Monday, May 31, 2010

Charles Chips

During the late 1960s and early 1970s we used to receive home delivery of cans of Charles Chips. This economic model worked well until the mid-1970s when the price and availability of gas made it much less profitable than it had been previously. Though in its day the site of a Charles Chips truck in the neighborhood was a welcome site indeed. Besides the convenience of home delivery, the potato chips were good and could be easily transported around the house as needed. When we had friends over to visit the introduction of a Charles Chips can was always a pleasurable interruption to whatever we might be doing.

Today with far fewer people at home on a regular basis as housewives, and a greater reluctance to open the front door to strangers,  services like Charles Chips and the Fuller Brush Man are much harder to maintain than they once were in suburbs. There was also the Avon Lady who would visit on a regular basis and the man who sharpened knives. All the knife sharpener would do was pick a spot in the neighborhood and clang his bell in order to tell people to bring their knives and tools to be sharpened on his portable grind stone.

I guess the lack of these strangers in our suburban neighborhoods make them safer now, but it also makes them more homogeneous and a bit less interesting.
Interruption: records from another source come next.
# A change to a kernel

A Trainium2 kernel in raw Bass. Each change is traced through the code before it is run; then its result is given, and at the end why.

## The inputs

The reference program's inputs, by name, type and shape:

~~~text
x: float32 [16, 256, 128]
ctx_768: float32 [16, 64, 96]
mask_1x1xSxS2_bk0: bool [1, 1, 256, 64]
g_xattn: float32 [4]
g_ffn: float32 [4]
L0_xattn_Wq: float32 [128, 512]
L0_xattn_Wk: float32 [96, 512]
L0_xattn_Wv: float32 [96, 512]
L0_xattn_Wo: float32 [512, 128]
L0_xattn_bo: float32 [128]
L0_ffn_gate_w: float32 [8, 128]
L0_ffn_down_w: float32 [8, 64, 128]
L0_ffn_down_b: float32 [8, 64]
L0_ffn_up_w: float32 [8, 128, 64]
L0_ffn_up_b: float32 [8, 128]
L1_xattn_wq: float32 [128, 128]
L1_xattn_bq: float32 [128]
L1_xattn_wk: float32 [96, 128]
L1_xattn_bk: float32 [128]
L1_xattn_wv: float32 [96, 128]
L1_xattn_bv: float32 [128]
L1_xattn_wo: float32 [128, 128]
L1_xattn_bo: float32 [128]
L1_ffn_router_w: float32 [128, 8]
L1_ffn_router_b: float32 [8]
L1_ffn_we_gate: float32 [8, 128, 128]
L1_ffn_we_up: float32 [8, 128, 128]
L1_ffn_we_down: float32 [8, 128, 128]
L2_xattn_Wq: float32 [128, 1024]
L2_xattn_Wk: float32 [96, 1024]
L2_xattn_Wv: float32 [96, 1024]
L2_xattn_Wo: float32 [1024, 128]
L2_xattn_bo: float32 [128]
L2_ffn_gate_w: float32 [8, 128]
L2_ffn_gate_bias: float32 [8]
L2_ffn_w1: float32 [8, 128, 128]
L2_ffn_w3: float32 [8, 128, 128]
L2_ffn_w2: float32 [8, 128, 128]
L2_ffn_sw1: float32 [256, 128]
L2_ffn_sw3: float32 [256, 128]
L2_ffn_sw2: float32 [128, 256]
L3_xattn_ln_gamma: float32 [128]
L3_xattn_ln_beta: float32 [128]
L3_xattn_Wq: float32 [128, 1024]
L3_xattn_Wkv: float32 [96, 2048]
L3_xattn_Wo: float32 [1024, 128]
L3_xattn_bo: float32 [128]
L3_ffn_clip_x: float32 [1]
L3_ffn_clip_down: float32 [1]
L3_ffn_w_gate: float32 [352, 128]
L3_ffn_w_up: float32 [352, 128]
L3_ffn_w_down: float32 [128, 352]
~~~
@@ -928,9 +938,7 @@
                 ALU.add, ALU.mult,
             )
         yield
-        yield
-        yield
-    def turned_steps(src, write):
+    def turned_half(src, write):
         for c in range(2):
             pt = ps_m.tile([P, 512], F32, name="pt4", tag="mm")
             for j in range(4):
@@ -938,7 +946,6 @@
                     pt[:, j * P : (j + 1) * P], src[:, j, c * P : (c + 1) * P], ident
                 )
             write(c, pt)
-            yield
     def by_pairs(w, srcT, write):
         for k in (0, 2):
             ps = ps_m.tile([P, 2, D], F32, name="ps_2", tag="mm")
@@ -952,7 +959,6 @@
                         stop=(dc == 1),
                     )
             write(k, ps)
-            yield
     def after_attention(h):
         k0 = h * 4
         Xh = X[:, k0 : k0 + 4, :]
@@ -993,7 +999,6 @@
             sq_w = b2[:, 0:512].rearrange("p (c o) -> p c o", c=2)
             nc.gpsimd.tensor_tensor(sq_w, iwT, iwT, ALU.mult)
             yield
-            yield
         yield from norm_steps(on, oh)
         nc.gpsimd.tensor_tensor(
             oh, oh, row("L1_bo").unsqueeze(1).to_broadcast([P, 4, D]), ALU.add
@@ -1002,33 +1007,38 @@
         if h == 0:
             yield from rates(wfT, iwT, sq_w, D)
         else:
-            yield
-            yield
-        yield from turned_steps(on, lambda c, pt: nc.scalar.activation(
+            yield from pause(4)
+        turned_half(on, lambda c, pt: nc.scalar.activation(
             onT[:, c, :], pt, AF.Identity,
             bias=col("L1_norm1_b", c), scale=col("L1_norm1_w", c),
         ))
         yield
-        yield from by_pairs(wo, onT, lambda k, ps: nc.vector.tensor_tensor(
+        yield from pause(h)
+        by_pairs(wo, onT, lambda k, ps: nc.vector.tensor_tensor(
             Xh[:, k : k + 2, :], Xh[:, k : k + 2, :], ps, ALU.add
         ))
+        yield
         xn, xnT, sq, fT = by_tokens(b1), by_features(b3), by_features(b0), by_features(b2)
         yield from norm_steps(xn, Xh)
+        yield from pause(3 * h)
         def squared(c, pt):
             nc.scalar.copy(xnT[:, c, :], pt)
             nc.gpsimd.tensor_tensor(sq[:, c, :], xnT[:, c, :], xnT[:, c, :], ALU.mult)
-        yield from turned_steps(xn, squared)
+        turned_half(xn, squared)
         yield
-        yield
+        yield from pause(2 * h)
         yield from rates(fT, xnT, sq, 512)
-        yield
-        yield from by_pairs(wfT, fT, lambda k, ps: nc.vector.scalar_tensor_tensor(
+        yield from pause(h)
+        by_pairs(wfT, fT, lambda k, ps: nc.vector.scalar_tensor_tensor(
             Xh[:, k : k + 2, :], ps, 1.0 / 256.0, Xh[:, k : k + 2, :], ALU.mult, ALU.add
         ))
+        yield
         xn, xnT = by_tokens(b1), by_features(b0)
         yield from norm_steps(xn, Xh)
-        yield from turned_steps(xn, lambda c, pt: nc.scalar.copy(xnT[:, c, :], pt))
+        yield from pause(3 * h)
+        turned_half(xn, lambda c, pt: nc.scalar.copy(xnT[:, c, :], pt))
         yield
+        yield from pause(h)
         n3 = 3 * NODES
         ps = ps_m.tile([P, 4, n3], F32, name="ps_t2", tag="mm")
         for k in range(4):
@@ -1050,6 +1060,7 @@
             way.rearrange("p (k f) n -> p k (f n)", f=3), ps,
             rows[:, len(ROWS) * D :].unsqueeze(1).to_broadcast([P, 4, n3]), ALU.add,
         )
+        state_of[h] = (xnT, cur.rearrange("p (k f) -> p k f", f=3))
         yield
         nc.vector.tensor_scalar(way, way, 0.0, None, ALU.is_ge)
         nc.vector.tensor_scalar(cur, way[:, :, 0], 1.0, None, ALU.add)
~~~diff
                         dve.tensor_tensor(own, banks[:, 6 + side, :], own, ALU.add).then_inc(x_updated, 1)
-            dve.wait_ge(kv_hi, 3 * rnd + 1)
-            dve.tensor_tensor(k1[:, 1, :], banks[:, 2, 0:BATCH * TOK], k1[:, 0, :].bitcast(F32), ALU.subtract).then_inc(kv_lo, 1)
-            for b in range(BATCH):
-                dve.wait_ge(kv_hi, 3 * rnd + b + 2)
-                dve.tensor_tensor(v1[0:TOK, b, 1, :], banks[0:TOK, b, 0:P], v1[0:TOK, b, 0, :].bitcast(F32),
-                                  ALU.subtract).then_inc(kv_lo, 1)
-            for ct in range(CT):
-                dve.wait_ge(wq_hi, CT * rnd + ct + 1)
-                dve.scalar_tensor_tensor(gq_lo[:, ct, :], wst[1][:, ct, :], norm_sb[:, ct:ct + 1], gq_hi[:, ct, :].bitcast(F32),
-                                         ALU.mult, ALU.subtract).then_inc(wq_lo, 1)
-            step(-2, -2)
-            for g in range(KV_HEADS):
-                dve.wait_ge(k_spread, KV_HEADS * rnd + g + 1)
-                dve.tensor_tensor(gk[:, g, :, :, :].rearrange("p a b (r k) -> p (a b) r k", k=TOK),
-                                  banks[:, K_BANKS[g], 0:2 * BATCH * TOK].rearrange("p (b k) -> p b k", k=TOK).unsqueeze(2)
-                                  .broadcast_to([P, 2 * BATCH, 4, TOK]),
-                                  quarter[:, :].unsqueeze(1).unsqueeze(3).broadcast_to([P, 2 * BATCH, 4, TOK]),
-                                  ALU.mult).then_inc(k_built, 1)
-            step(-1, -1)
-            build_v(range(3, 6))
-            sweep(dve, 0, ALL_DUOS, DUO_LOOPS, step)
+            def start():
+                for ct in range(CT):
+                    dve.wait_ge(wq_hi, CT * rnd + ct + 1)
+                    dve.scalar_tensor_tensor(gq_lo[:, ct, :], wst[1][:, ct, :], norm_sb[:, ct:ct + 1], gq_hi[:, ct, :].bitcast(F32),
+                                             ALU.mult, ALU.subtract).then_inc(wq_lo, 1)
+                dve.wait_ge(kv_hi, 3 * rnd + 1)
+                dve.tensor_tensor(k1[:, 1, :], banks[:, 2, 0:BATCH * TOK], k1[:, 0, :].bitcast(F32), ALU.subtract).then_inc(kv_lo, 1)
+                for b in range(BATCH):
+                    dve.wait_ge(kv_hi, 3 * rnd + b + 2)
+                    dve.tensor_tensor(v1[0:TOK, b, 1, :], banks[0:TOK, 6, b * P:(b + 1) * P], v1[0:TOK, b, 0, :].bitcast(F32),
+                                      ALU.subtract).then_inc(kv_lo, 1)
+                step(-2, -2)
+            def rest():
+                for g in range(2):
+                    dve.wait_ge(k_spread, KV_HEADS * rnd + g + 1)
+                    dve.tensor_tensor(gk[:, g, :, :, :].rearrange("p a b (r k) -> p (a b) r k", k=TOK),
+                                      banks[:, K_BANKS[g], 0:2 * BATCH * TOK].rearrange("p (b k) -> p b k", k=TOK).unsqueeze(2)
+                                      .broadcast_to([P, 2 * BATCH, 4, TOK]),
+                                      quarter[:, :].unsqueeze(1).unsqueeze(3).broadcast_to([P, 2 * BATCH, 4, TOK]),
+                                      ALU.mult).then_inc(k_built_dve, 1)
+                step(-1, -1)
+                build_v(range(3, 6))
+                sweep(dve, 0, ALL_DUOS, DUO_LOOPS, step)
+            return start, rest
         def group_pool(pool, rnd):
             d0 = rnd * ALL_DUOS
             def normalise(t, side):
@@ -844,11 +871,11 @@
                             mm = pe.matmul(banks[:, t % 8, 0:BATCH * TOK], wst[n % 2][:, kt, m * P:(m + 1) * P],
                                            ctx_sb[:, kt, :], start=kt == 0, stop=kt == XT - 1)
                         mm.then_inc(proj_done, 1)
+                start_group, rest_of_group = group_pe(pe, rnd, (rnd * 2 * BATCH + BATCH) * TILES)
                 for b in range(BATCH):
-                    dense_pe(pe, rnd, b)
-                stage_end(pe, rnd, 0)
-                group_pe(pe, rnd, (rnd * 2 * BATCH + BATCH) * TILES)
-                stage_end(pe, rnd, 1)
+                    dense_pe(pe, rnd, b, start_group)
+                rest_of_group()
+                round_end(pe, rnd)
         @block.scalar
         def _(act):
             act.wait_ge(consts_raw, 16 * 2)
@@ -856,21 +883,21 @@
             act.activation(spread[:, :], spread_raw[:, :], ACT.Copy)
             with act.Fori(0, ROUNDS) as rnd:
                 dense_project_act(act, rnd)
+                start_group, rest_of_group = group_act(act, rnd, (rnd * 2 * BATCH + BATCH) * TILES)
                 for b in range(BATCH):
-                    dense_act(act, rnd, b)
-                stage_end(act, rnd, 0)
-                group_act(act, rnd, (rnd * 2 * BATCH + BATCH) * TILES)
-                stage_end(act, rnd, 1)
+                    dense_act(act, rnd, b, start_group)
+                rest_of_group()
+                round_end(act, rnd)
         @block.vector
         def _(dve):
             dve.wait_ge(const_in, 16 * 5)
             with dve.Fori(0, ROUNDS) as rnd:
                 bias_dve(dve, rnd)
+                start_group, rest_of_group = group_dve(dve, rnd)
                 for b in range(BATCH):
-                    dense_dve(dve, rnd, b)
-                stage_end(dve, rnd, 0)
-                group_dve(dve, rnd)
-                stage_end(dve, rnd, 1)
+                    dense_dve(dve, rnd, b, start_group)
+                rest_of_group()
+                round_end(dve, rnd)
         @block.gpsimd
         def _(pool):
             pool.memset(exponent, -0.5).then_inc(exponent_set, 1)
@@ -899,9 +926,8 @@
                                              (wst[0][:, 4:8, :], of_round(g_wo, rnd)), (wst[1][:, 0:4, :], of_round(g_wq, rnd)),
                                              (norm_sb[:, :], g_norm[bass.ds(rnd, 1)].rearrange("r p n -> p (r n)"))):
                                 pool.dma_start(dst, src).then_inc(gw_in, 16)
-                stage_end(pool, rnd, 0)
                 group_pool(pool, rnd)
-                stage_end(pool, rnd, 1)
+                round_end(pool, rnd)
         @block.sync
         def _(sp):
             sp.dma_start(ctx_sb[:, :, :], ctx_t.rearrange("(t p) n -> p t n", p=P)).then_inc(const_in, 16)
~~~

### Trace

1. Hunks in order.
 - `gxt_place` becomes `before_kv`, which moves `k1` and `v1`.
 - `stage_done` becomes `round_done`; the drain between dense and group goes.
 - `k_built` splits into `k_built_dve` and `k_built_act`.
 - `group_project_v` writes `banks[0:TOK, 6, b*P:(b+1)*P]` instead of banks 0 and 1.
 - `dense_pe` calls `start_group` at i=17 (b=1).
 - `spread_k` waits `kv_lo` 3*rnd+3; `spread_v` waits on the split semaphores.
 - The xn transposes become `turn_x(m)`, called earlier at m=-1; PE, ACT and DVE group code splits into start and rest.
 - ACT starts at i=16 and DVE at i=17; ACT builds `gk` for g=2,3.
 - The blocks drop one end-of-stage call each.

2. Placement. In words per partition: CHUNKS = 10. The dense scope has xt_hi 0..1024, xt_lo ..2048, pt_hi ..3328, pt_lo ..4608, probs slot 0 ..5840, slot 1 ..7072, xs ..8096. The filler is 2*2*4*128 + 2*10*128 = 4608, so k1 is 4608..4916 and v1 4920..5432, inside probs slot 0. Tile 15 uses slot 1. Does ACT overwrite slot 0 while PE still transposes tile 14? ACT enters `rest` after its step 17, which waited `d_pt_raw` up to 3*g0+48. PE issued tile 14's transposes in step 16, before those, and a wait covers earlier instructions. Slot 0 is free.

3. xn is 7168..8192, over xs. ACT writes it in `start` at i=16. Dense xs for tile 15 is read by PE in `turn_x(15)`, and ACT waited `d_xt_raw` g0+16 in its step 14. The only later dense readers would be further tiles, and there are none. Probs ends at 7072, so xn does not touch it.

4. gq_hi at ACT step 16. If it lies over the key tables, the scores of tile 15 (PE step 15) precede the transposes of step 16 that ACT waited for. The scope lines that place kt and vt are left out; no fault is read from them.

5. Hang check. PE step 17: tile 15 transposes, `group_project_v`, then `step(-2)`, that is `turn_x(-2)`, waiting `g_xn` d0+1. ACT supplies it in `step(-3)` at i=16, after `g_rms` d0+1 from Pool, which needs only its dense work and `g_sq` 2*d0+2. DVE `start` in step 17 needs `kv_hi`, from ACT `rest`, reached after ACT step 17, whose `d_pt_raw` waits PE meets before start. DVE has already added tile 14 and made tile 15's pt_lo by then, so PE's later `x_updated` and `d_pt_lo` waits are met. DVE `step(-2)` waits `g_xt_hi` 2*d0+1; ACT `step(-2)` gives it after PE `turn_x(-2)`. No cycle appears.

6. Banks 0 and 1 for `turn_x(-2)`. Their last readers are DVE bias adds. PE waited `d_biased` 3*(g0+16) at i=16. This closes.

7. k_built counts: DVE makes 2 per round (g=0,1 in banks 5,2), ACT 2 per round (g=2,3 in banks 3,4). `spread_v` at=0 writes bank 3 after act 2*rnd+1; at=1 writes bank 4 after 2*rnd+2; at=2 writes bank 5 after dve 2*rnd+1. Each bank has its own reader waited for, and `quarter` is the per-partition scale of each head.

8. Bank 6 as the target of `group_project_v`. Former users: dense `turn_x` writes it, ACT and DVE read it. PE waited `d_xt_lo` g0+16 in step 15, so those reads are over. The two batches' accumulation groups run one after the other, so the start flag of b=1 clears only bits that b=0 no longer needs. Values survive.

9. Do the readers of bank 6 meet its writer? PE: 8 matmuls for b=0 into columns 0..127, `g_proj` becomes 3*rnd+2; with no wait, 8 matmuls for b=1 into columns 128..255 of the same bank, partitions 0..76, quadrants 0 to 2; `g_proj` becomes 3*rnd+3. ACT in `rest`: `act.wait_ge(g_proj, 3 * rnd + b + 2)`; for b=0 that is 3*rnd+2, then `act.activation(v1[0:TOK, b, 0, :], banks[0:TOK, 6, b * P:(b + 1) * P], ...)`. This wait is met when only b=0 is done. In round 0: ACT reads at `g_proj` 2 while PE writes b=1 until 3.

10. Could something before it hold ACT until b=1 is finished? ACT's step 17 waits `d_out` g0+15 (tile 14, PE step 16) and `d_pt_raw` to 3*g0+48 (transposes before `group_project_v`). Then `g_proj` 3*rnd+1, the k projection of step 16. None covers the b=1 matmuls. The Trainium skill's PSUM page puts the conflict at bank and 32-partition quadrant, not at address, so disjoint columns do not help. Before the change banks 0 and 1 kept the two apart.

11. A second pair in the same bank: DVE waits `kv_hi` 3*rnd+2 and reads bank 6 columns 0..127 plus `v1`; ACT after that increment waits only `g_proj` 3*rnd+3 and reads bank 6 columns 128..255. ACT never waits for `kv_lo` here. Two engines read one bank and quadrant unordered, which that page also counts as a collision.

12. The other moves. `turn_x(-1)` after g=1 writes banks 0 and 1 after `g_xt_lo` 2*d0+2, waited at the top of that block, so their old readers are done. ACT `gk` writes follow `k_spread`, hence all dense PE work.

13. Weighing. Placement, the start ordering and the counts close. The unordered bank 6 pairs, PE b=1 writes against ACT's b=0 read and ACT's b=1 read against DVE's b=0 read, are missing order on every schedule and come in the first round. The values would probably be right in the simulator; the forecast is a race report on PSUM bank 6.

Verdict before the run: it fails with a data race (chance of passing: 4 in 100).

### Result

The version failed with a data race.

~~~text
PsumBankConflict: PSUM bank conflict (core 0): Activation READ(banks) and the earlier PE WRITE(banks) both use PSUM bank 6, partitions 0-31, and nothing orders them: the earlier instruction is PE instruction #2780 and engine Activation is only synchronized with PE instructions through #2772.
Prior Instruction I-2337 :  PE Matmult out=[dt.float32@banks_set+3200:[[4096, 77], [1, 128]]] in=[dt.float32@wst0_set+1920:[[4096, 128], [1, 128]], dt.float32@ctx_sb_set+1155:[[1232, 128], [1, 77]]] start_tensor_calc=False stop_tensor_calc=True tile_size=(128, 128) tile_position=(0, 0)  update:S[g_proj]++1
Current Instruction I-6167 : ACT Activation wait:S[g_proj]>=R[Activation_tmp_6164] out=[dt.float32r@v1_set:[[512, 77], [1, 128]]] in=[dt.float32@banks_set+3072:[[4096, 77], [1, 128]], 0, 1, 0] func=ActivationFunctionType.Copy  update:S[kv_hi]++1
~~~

It was a rare kid among us who didn't look forward to the site of a stranger invading the quiet of our neighborhood and stirring things up with their door bell ringing and bell clanging.  I sure know we looked forward to their visits when I was a kid. These people didn't scare us or annoy us in the least. At times we opened lemonade and candy stands to encourage them to stop, even if they had just lost they way on our side of town.

In those days we knew who belonged in our neighborhood and who didn't because people were less transient than they are now. Did we take chances when we momentarily allowed these strangers into our lives? Of course we did! This was part of the fun we used to have. It might have even helped fill in the gaps in our then limited life experience. The end result was that our eyes were being opened to the immense world around us, and it wasn't being done via TV or radio. It was being done close to home in our own neighborhood.

1 comment:

  1. Those chips are the greatest of all time, and I used to eat a ton of them! Great post - thanks for the memories Paul!